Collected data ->
- - -
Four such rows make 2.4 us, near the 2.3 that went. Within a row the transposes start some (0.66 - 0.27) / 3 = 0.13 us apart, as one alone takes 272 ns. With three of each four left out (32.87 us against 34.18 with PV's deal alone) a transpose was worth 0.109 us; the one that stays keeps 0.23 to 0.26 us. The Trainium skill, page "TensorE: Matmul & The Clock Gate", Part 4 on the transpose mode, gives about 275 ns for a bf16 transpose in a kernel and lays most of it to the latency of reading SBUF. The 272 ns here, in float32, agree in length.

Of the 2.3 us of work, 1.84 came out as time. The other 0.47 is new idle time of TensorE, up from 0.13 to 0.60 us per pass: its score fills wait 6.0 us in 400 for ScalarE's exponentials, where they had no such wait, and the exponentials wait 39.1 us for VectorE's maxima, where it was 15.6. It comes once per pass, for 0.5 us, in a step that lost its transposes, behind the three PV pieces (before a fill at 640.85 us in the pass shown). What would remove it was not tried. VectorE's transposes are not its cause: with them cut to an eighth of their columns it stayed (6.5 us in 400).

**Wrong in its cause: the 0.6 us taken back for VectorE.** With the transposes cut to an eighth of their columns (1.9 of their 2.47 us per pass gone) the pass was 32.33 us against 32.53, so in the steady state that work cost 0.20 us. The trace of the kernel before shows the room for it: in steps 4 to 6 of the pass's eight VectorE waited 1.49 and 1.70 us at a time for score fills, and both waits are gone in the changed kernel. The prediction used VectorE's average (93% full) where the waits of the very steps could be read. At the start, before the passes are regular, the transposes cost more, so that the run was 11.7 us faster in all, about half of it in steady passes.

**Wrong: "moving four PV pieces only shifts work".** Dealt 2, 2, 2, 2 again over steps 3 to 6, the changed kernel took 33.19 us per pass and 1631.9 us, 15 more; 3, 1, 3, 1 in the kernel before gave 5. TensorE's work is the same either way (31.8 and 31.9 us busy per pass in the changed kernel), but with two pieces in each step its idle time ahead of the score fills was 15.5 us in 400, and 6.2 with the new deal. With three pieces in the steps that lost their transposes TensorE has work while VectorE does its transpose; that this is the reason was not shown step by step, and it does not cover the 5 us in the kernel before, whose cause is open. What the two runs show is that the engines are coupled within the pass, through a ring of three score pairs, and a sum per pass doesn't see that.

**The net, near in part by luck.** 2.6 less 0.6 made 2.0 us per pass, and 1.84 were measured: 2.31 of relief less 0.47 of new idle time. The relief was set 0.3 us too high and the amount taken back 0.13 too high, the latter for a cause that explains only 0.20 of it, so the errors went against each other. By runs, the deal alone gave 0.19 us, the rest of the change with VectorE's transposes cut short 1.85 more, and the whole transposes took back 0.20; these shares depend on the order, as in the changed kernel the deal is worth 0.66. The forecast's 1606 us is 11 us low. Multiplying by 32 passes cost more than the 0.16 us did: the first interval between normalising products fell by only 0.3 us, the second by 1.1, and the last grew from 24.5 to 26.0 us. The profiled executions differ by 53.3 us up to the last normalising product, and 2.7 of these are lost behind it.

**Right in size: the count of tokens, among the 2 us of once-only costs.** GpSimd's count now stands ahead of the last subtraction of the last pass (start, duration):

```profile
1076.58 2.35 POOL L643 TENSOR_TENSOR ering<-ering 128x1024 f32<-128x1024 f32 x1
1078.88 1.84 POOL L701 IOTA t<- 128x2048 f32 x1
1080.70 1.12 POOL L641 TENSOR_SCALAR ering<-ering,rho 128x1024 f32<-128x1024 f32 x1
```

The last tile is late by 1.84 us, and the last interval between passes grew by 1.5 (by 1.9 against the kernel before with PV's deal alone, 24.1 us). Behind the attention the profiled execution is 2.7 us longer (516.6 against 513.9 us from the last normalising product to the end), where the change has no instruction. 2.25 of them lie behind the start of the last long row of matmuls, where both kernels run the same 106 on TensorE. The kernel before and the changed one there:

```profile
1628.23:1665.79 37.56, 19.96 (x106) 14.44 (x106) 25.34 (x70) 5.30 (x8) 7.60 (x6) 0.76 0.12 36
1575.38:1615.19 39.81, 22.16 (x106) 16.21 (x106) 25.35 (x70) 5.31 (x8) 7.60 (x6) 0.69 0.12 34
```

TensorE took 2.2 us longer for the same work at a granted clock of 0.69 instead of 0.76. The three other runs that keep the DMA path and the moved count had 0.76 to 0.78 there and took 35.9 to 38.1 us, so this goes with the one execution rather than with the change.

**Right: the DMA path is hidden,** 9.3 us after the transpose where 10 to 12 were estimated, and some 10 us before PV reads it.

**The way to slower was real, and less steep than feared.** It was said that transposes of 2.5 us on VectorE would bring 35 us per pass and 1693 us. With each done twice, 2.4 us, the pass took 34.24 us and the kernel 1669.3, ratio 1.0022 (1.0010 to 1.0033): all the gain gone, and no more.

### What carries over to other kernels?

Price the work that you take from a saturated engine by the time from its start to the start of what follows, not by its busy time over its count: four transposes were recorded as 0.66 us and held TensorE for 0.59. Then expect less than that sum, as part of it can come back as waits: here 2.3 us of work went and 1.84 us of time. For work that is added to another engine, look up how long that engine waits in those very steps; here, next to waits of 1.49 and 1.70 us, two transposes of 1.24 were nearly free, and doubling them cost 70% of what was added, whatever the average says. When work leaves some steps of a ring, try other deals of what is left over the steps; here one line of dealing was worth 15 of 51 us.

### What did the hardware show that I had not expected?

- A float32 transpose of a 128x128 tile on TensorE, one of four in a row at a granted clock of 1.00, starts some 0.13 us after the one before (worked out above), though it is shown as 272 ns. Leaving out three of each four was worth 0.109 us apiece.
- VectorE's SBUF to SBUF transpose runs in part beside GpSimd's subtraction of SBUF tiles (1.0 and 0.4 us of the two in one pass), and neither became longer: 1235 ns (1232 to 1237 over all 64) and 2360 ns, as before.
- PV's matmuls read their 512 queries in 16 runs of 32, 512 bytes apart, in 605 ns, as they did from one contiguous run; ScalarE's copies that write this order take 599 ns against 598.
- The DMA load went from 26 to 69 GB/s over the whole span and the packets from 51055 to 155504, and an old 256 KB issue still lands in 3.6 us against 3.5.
- - -
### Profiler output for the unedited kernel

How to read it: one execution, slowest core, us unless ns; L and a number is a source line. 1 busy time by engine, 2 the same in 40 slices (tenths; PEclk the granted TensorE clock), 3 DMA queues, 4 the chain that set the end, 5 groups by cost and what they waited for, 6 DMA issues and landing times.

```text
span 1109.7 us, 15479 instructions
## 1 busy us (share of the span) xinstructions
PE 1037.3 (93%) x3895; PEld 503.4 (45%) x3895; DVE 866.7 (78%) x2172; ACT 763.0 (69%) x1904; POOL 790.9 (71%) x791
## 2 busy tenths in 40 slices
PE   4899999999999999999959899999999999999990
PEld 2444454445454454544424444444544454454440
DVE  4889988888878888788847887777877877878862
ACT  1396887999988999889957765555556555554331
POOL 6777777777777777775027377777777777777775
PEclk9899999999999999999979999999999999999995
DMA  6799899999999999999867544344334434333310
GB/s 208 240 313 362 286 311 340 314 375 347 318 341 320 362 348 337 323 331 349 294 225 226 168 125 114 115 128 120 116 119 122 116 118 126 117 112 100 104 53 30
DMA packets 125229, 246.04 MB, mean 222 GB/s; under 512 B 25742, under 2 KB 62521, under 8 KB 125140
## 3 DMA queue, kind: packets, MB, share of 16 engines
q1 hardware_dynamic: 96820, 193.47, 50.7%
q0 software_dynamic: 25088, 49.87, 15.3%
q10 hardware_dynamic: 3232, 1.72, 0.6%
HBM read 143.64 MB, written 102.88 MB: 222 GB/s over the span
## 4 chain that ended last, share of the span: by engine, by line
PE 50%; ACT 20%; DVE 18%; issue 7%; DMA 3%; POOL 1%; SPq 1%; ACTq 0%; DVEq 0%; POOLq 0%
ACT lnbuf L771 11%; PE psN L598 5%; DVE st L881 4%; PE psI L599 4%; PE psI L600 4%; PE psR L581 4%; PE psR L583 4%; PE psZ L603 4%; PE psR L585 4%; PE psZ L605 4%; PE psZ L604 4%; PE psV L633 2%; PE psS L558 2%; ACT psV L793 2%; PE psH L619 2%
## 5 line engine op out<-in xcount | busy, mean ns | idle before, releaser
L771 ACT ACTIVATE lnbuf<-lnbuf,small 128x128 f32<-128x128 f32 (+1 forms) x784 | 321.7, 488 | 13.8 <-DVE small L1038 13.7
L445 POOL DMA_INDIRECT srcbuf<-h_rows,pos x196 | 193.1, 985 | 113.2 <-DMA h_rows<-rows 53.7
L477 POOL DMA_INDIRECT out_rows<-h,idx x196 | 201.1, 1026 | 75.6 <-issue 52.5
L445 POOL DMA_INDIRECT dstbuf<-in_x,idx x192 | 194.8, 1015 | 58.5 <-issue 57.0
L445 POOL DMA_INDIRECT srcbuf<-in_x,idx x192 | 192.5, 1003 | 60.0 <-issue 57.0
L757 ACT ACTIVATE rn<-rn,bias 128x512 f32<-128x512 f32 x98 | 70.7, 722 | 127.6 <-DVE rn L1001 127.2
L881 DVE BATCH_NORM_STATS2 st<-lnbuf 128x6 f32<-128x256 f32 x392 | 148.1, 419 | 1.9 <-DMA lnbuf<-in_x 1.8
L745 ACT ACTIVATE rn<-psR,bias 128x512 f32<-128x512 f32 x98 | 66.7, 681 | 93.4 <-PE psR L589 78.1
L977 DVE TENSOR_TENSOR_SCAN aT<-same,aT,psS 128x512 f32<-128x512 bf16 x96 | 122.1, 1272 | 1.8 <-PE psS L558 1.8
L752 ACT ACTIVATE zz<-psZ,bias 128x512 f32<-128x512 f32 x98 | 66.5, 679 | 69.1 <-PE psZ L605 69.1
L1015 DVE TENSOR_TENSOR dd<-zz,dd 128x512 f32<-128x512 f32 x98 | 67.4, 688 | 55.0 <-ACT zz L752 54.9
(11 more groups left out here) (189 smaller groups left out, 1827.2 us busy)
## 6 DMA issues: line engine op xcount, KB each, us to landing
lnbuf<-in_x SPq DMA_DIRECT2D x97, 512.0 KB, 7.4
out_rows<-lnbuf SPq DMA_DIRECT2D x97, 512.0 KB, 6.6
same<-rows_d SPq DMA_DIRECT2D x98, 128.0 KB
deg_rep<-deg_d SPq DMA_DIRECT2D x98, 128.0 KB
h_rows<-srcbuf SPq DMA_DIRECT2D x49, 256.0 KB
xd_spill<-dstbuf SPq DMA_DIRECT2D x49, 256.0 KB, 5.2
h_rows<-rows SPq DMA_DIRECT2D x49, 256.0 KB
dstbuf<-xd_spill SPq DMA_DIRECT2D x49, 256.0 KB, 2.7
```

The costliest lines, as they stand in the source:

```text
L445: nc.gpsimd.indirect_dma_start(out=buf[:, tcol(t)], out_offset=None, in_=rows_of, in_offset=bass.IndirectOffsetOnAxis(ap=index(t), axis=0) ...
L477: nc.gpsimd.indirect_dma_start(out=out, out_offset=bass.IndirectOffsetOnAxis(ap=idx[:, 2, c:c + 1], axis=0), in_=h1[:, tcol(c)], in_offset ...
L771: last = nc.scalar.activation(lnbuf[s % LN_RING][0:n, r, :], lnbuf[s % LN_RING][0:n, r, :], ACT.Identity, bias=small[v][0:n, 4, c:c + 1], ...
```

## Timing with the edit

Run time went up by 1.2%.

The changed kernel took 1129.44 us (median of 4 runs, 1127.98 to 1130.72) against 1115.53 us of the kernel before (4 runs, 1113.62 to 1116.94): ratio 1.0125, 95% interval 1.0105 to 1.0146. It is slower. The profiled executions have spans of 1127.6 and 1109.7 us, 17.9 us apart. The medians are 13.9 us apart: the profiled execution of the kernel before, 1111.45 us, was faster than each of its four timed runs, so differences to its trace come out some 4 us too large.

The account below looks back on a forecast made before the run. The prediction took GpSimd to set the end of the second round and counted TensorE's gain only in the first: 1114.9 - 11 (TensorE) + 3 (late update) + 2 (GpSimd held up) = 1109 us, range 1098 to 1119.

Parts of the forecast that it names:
- - -
Exercise description ->
Go through the records line by line, and copy each line that holds the string "tenths".

Expected answer ->
How to read it: one execution, slowest core, us unless ns; L and a number is a source line. 1 busy time by engine, 2 the same in 40 slices (tenths; PEclk the granted TensorE clock), 3 DMA queues, 4 the chain that set the end, 5 groups by cost and what they waited for, 6 DMA issues and landing times.
## 2 busy tenths in 40 slices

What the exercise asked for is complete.